__Work required__: The records below are split into lines. How many of those lines contain the string "noise"? Reply with the number only.

START Provided records

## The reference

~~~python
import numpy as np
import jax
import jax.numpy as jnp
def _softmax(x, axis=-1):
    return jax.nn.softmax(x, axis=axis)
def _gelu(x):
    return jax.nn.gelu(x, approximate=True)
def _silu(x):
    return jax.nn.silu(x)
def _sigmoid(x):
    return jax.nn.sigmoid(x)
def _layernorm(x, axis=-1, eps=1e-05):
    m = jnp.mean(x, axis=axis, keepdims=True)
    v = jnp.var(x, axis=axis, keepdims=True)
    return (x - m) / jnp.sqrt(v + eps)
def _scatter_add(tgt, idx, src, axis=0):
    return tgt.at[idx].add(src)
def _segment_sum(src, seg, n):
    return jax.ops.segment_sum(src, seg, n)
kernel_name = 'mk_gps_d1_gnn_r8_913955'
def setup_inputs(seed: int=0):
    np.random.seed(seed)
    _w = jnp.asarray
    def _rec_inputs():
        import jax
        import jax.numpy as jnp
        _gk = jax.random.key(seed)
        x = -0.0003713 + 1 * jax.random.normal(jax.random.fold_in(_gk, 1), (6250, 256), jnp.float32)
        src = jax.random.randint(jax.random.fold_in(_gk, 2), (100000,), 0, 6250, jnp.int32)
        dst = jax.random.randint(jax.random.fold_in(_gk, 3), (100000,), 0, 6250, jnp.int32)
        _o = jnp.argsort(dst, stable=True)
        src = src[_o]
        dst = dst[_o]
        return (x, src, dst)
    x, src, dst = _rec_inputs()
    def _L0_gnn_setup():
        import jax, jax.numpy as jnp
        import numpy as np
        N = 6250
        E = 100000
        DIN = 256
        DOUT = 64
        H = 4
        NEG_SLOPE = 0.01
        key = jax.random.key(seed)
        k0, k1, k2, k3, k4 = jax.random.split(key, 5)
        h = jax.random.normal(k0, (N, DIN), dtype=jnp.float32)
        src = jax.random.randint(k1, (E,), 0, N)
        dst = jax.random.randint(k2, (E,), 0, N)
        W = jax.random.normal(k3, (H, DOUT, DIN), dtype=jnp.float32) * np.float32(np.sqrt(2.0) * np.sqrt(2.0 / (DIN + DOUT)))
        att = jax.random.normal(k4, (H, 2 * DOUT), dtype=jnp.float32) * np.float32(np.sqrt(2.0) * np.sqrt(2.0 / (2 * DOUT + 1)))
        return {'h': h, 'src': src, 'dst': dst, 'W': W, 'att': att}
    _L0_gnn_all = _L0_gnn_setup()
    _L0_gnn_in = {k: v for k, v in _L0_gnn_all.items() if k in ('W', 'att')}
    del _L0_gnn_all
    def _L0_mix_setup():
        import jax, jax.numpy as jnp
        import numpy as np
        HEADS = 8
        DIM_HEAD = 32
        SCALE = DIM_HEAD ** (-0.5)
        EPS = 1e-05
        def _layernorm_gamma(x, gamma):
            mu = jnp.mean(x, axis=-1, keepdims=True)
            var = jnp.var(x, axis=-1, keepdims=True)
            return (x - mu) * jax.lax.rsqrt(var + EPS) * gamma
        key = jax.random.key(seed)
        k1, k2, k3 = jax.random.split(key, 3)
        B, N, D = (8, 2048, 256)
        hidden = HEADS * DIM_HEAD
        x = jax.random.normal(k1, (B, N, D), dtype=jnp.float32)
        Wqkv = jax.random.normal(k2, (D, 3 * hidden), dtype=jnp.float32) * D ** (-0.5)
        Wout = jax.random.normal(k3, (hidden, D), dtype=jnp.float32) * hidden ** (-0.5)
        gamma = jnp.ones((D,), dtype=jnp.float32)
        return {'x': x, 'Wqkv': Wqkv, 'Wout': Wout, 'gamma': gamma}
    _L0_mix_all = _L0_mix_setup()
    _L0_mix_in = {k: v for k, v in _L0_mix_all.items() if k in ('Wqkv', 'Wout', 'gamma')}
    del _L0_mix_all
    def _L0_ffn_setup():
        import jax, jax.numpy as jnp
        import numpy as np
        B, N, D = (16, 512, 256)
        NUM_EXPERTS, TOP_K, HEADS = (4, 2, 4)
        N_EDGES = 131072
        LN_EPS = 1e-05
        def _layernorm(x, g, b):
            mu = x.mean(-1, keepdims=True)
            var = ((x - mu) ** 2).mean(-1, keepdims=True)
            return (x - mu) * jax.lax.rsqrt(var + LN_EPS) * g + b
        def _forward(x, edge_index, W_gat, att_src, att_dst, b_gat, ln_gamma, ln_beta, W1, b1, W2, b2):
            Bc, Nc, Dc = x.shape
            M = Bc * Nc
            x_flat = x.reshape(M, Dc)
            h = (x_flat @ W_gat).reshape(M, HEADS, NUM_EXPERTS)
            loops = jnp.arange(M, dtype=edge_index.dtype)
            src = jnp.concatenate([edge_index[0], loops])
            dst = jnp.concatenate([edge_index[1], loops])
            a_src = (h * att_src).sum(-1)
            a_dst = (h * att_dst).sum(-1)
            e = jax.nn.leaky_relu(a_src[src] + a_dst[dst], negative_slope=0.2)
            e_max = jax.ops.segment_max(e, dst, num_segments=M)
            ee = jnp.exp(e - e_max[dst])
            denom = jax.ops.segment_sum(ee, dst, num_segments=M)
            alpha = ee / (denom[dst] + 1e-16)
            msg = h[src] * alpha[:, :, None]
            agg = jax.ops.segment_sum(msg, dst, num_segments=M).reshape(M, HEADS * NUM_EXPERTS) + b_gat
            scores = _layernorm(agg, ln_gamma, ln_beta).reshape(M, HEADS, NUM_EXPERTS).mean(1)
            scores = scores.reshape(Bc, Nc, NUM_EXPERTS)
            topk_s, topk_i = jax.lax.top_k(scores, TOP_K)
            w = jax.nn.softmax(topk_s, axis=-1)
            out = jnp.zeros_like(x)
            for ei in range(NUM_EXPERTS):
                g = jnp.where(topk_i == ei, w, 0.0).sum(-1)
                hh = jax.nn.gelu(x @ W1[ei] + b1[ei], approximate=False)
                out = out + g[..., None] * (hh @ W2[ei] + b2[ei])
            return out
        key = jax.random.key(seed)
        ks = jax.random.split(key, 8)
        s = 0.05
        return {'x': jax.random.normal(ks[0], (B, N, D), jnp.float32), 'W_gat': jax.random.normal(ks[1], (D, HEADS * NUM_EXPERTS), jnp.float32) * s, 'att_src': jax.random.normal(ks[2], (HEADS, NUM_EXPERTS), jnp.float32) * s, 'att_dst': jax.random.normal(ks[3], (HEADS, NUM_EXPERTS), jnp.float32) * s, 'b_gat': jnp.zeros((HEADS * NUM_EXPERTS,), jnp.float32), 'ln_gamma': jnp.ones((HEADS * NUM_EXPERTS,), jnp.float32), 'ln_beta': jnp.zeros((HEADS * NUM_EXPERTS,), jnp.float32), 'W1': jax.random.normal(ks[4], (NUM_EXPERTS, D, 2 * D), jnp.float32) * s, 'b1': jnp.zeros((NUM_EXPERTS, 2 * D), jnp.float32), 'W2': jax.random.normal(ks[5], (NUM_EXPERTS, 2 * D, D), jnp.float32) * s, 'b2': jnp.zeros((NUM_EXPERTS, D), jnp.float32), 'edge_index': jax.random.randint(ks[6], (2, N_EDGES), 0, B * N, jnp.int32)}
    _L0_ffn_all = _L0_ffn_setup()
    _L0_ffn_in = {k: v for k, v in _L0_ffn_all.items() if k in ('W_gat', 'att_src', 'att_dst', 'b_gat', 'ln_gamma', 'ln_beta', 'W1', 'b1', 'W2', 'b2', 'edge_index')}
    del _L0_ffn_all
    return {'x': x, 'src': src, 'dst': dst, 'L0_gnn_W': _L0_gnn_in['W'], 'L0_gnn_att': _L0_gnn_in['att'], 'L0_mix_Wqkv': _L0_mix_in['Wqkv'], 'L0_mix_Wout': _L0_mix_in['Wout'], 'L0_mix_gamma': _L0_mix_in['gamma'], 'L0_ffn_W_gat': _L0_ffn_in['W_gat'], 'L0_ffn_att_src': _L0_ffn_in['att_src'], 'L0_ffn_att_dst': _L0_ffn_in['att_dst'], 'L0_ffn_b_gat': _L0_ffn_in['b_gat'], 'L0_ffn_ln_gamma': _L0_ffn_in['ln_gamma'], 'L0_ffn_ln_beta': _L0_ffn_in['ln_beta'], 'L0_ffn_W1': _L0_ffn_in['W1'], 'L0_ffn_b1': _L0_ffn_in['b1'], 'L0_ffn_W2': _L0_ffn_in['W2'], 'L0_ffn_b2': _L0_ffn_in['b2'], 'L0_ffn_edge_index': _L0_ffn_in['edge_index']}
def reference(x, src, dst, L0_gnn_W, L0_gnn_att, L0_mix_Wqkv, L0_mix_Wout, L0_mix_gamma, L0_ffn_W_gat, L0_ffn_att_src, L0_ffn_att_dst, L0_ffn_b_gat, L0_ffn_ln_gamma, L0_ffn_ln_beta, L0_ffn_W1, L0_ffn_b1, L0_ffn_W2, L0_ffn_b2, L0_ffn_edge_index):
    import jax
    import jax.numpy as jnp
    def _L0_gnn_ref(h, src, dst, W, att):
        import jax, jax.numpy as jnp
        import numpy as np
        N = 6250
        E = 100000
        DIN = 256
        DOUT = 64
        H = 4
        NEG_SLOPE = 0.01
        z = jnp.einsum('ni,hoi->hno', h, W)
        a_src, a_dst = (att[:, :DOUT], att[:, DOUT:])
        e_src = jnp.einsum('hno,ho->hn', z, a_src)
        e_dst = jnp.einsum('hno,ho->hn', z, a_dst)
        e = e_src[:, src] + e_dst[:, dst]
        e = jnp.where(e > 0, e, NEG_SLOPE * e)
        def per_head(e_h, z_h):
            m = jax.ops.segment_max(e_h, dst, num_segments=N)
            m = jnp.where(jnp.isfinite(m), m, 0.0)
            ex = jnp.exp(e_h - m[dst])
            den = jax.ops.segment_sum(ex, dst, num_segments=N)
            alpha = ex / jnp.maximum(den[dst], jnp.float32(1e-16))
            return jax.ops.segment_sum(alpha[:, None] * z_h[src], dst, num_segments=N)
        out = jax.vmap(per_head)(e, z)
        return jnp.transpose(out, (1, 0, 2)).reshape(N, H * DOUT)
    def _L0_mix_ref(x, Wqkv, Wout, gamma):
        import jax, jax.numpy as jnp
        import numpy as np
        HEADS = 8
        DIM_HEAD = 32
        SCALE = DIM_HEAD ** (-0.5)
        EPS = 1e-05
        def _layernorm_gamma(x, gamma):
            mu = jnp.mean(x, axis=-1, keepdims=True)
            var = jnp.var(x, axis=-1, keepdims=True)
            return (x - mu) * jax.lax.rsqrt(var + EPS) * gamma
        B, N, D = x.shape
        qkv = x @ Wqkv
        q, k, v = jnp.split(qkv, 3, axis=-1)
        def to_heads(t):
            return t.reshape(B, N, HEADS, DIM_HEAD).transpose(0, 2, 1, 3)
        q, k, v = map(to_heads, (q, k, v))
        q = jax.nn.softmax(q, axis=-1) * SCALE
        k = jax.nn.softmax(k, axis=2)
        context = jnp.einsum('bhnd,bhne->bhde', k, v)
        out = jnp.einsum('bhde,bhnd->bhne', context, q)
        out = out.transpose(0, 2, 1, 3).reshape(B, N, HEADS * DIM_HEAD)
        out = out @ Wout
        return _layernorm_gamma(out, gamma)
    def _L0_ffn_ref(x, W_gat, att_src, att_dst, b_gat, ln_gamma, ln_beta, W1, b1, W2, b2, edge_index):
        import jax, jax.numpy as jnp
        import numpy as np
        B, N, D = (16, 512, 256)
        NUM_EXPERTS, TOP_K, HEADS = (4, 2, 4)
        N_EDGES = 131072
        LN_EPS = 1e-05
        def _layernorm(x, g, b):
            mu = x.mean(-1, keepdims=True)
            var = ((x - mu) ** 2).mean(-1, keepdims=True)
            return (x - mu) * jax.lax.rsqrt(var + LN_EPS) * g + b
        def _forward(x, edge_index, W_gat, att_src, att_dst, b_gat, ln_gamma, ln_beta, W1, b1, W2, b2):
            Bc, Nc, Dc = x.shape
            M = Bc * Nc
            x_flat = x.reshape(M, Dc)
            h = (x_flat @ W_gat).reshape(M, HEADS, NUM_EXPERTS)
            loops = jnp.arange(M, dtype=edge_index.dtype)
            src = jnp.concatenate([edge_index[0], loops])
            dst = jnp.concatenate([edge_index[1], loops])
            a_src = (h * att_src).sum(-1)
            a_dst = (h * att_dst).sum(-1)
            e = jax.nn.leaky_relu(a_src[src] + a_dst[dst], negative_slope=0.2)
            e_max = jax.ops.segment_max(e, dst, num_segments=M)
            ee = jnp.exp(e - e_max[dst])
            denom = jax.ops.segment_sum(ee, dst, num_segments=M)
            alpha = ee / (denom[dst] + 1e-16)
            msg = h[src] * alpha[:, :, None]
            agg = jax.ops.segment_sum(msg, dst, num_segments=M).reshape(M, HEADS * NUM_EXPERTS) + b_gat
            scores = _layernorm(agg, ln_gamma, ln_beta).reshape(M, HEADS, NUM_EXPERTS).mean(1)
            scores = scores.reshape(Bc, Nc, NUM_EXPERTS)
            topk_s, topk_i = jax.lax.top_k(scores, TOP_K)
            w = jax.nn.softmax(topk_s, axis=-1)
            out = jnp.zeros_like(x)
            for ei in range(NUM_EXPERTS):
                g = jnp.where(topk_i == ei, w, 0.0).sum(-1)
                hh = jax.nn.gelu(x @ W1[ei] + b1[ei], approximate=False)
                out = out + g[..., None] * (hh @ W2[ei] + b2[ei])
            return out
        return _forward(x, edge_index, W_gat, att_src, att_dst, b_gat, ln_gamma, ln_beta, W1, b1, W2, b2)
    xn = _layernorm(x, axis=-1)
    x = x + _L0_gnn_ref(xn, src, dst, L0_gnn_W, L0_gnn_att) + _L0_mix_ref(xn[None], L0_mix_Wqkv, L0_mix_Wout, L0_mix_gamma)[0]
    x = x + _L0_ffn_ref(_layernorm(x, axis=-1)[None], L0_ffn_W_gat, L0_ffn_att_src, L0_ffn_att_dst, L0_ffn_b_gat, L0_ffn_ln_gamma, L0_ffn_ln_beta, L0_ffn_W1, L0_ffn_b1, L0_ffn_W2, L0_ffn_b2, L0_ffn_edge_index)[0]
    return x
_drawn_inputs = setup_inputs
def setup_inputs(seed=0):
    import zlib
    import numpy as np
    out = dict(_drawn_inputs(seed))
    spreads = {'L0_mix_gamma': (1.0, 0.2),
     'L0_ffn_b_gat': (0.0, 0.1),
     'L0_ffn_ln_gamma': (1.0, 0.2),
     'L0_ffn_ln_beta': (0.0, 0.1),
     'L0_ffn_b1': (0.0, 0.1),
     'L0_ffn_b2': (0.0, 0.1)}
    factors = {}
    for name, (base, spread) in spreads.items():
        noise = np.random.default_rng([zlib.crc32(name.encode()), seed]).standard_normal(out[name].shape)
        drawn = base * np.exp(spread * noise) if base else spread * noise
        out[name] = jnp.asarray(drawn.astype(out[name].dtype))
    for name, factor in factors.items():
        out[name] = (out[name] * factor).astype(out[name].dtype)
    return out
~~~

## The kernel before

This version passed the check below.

END Provided records

__Written solution__: 2